Stored items from a collection:
....

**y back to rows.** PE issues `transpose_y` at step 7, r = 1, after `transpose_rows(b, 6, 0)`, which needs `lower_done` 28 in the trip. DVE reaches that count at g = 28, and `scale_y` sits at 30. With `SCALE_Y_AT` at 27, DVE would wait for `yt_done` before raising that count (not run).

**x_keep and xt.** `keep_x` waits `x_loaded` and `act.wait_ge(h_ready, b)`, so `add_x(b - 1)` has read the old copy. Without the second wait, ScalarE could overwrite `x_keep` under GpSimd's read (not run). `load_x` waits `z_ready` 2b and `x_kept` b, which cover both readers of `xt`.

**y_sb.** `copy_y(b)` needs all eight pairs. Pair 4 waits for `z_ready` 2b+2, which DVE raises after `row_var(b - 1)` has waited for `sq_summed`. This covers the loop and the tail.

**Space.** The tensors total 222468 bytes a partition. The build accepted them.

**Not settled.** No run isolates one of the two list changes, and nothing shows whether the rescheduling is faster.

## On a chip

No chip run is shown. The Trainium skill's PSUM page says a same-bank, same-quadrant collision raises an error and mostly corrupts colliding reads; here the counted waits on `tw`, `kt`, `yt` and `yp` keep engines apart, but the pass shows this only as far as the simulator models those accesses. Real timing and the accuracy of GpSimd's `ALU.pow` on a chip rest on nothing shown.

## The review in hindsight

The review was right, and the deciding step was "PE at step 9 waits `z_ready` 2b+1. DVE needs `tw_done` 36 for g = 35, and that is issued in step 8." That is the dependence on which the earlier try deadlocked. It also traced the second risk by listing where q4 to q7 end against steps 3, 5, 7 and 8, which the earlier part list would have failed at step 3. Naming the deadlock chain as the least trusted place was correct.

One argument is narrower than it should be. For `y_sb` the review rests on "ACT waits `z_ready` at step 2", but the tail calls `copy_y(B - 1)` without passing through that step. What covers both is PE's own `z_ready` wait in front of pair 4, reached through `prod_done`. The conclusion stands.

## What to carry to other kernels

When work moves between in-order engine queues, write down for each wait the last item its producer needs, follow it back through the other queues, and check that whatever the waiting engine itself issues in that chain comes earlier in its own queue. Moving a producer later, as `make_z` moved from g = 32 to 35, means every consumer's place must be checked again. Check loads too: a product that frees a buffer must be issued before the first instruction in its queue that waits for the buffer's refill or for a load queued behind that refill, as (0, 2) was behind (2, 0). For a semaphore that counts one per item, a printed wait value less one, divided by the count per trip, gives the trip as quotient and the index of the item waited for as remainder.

....

• **Exercise details**: Of the lines above, retype only those from the line containing "has read the" through the line containing "## What to carry to other kernels", including both, exactly.

• **Answer to the exercise**:
**x_keep and xt.** `keep_x` waits `x_loaded` and `act.wait_ge(h_ready, b)`, so `add_x(b - 1)` has read the old copy. Without the second wait, ScalarE could overwrite `x_keep` under GpSimd's read (not run). `load_x` waits `z_ready` 2b and `x_kept` b, which cover both readers of `xt`.

**y_sb.** `copy_y(b)` needs all eight pairs. Pair 4 waits for `z_ready` 2b+2, which DVE raises after `row_var(b - 1)` has waited for `sq_summed`. This covers the loop and the tail.

**Space.** The tensors total 222468 bytes a partition. The build accepted them.

**Not settled.** No run isolates one of the two list changes, and nothing shows whether the rescheduling is faster.

## On a chip

No chip run is shown. The Trainium skill's PSUM page says a same-bank, same-quadrant collision raises an error and mostly corrupts colliding reads; here the counted waits on `tw`, `kt`, `yt` and `yp` keep engines apart, but the pass shows this only as far as the simulator models those accesses. Real timing and the accuracy of GpSimd's `ALU.pow` on a chip rest on nothing shown.

## The review in hindsight

The review was right, and the deciding step was "PE at step 9 waits `z_ready` 2b+1. DVE needs `tw_done` 36 for g = 35, and that is issued in step 8." That is the dependence on which the earlier try deadlocked. It also traced the second risk by listing where q4 to q7 end against steps 3, 5, 7 and 8, which the earlier part list would have failed at step 3. Naming the deadlock chain as the least trusted place was correct.

One argument is narrower than it should be. For `y_sb` the review rests on "ACT waits `z_ready` at step 2", but the tail calls `copy_y(B - 1)` without passing through that step. What covers both is PE's own `z_ready` wait in front of pair 4, reached through `prod_done`. The conclusion stands.

## What to carry to other kernels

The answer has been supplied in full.